Methods for selection sort and insertion sort are given above. You can use them in your program. Arrays.sort() is available as long as you import it from the package java.util.

Your program should sort arrays of various sizes using all three algorithms. You should do this at least for arrays of length 1000, 10000, and 100000. For Arrays.sort(), you can also do arrays with a million elements or more. (You might have trouble measuring the sort time for Arrays.sort() on short arrays, so use some longer ones.)

You should fill your arrays with random real numbers. It's a good idea to make several identical arrays, so that you can apply the algorithms to the same input.

You don't necessarily have to write a program that will do all the experiments in one run. You can use a program in which the length of the arrays is given by a constant. Then run the program several times, with different values for that constant.

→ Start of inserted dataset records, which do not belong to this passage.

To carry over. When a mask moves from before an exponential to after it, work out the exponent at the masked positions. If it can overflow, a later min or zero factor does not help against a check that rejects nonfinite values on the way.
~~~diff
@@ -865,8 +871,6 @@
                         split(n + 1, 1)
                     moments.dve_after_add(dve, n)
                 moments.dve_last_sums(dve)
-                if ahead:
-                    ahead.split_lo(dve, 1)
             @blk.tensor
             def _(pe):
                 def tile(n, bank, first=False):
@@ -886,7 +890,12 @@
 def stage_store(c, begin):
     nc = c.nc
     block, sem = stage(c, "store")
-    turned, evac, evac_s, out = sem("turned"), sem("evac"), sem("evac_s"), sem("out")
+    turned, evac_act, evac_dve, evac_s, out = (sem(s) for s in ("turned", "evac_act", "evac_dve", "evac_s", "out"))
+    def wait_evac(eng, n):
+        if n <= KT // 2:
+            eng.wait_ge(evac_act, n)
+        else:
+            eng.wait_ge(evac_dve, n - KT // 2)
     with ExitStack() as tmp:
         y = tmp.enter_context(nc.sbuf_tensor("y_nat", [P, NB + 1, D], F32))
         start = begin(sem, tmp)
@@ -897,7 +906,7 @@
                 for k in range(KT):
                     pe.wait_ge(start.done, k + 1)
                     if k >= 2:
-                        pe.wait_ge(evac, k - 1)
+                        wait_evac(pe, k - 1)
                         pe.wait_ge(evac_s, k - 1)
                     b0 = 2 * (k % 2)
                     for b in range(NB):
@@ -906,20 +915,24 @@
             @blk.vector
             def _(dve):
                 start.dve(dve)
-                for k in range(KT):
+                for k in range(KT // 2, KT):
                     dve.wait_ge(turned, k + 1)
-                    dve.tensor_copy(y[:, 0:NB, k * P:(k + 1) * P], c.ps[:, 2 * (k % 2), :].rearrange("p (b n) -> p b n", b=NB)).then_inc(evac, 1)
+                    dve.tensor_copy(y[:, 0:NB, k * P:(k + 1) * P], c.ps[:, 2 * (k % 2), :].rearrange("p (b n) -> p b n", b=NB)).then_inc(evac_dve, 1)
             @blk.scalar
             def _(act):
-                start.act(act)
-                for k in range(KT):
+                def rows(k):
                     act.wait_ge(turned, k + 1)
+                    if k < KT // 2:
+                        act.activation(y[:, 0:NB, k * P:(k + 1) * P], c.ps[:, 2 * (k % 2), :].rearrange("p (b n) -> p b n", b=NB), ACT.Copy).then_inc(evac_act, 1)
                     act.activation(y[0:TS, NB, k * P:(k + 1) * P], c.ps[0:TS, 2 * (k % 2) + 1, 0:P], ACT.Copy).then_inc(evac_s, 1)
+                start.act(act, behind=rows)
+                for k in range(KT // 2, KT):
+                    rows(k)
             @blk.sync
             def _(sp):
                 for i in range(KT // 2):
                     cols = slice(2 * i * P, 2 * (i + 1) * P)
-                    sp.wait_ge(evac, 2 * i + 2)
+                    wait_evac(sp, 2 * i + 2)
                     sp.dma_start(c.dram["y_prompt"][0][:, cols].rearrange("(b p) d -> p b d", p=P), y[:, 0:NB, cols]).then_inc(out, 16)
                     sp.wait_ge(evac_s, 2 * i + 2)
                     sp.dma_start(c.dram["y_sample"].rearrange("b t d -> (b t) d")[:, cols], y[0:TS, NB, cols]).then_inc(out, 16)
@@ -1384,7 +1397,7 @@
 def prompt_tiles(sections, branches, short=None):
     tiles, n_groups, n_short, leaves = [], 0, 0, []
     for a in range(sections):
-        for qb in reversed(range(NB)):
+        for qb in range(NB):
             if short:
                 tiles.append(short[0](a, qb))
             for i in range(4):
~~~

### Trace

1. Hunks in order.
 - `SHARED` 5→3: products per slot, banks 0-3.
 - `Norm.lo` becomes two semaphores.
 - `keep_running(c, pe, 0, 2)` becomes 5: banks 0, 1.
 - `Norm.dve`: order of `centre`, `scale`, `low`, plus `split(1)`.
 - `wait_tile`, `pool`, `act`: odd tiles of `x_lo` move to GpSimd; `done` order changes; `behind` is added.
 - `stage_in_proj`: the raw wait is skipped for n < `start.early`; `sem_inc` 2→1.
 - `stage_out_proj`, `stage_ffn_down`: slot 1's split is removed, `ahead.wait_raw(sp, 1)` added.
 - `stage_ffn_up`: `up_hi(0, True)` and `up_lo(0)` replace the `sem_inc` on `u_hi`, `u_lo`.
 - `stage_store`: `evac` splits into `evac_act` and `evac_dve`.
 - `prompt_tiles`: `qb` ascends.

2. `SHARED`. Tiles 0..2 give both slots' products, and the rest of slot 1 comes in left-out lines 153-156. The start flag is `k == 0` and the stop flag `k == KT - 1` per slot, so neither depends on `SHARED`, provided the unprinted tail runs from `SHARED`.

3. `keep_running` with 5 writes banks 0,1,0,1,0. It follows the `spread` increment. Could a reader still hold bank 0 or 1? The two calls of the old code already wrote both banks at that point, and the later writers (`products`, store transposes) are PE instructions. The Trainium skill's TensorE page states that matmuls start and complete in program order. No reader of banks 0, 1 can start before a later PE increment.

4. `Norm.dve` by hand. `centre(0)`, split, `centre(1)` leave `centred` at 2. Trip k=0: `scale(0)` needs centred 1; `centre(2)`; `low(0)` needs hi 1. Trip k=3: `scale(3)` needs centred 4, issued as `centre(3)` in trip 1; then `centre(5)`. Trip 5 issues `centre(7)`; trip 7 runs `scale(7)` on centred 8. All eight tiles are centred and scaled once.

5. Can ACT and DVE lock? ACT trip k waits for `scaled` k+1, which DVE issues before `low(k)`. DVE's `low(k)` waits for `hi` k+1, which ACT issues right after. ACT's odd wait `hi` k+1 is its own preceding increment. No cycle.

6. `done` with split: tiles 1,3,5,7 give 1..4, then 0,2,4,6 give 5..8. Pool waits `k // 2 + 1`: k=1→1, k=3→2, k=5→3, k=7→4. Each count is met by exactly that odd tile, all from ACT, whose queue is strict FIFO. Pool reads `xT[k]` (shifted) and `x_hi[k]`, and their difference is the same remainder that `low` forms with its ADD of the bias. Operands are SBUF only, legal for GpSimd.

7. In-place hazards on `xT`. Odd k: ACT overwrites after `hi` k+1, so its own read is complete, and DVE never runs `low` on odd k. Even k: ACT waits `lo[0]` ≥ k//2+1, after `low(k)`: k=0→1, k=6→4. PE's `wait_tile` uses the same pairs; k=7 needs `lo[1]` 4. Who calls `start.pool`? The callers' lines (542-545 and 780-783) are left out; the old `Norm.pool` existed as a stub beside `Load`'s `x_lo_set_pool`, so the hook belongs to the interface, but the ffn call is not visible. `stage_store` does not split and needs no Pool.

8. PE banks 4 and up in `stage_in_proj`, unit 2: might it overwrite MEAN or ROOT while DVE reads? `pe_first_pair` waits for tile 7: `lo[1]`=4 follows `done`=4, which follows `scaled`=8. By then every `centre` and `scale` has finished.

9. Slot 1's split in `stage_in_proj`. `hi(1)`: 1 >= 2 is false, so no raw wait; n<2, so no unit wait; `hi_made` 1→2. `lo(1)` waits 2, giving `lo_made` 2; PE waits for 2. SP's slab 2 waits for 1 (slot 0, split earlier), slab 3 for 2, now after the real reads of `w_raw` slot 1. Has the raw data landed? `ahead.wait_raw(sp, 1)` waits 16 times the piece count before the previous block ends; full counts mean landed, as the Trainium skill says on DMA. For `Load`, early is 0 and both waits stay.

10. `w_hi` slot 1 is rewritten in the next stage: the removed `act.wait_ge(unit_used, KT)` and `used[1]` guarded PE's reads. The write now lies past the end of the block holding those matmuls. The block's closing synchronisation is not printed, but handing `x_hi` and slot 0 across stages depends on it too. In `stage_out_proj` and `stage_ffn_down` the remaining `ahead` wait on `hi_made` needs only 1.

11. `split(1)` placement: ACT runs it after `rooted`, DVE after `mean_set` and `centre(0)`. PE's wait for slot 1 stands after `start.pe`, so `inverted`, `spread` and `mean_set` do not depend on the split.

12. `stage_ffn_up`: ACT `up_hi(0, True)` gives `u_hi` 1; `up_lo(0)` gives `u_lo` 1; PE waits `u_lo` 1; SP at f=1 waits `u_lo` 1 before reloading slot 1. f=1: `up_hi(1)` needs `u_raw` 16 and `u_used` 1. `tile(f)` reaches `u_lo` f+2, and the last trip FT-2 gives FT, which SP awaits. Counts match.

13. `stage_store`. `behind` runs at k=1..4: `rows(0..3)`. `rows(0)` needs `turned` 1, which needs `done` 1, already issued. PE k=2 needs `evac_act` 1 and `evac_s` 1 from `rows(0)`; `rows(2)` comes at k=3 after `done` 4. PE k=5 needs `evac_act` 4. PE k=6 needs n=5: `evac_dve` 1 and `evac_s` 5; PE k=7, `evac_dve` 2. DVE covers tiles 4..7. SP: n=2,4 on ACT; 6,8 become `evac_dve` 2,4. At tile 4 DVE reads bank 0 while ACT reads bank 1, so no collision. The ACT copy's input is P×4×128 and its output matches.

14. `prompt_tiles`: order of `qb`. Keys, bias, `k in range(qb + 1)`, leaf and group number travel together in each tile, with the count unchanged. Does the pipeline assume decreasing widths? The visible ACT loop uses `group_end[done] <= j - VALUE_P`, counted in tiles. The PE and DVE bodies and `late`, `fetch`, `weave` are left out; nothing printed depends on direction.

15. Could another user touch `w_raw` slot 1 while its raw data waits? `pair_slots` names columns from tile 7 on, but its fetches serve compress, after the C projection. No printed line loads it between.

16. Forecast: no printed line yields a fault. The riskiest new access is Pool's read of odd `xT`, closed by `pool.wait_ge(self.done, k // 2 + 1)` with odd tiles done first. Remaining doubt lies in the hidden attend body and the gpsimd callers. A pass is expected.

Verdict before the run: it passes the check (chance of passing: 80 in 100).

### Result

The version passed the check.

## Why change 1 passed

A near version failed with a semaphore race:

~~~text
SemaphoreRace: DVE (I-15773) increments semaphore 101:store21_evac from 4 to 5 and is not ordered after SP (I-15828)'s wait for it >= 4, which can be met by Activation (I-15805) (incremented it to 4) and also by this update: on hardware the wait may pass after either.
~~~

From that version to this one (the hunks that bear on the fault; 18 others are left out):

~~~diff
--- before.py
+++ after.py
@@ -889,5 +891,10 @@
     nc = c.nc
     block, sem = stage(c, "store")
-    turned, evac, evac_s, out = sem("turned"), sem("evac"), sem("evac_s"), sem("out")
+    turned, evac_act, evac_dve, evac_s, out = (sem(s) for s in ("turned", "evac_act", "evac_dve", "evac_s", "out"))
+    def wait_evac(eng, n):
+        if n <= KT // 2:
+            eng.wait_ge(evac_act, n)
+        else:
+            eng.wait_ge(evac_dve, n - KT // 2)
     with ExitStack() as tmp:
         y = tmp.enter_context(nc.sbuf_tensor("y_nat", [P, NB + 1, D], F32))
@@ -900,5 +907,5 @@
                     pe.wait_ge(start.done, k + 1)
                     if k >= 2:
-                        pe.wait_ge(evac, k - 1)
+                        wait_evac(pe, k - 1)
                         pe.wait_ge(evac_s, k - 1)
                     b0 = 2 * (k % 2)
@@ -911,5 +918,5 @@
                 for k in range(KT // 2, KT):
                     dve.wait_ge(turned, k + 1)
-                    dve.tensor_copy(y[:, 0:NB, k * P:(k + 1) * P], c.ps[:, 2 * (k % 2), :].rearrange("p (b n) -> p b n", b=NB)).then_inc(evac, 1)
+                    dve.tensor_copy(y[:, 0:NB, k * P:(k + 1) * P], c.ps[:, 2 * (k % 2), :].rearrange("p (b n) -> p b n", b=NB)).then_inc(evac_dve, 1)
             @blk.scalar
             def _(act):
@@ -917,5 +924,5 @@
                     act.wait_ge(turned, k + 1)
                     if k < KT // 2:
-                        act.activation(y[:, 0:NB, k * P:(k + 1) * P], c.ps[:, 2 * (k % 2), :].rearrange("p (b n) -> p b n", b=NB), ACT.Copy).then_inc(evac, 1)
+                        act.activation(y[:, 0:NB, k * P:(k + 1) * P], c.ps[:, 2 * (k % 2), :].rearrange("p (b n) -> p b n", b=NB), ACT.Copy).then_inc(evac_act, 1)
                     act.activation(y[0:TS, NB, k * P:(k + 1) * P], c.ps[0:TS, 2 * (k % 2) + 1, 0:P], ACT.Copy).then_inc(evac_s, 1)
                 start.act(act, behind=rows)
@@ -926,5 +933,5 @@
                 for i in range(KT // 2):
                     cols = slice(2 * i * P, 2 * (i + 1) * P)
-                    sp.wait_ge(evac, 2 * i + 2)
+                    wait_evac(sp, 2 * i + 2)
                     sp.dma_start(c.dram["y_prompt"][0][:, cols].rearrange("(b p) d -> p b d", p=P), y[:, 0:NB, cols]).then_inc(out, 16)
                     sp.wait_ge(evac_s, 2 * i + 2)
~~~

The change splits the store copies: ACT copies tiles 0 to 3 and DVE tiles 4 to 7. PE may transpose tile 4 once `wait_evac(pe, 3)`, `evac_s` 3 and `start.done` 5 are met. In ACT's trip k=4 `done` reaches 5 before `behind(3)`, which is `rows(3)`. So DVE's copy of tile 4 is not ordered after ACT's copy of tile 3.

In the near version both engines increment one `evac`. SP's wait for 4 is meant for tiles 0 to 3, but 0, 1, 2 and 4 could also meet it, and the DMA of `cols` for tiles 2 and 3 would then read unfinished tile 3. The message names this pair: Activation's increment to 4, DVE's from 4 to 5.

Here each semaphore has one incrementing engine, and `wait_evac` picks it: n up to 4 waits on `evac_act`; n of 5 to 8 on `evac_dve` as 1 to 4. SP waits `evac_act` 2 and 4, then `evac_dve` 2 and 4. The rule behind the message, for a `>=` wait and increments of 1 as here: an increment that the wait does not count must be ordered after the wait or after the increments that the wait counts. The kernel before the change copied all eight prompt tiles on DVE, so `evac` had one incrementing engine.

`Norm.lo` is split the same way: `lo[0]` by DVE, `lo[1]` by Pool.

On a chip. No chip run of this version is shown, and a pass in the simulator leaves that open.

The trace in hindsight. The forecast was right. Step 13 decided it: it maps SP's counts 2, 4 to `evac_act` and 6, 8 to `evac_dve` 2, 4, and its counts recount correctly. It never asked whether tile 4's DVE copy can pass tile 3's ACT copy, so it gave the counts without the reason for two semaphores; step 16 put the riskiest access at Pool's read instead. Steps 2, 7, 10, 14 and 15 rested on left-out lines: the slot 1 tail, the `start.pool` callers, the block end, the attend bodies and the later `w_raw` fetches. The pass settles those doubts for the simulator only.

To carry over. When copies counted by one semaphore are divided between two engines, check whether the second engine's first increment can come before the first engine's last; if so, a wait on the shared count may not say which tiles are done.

Part 3:Results and Analysis

For the written lab report, you should present the results of your experiments. That is, report all the run times that you measured (and say exactly what it was that you measured in each case).

In addition to just reporting the results, you should answer the following questions.

About Part 1:

  1. How many times faster was binary search than linear search in this application?
  2. How long did it take to sort the array?
  3. Suppose that you have the unsorted list of words, and you need to search for some words in the list. Is it worth sorting the list first? The answer depends on how many words you want to look up.

About Part 2:

First, Write a paragraph discussing how the run times of the three algorithms compare.

Finally, I would like you to do some math. Saying that the run time of an algorithm is Θ(n2) means that the run time is approximately proportional to n2. So, we can expect that there is some constant K such that the run time is approximately equal to K*n2. If you have measured the run time, it is possible to solve for K and say that K is approximately equal to the run time divided by n2 (and we can expect the approximation to be better for larger values of n). Once you have K, you can predict the run time, at least approximately, for larger values of n by plugging n into the formula K*n2.

Similarly, saying that the run time of an algorithm is Θ(n*log(n)) means that the run time is approximately equal to K*n*log(n), for some constant K. If you've measured the run time (for an appropriately large value of n), you can get an approximate value for K by dividing the run time by n*log(n). (Note that any logarithm function will work here, as long as you use the same one consistently.)

Using these ideas, the fact that the run time for insertion sort is Θ(n2), and the fact that the run time for Arrays.sort is Θ(n*log(n)), you should calculate answers to the following questions:

  1. About how long would it take to sort an array of one million doubles using insertion sort?
  2. About how long would it take to sort an array of one billion doubles using insertion sort?
  3. About how long would it take to sort an array of one billion doubles using Arrays.sort?

Present your calculations and your actual numerical predictions. Please convert large numbers of milliseconds to a more natural measure of time.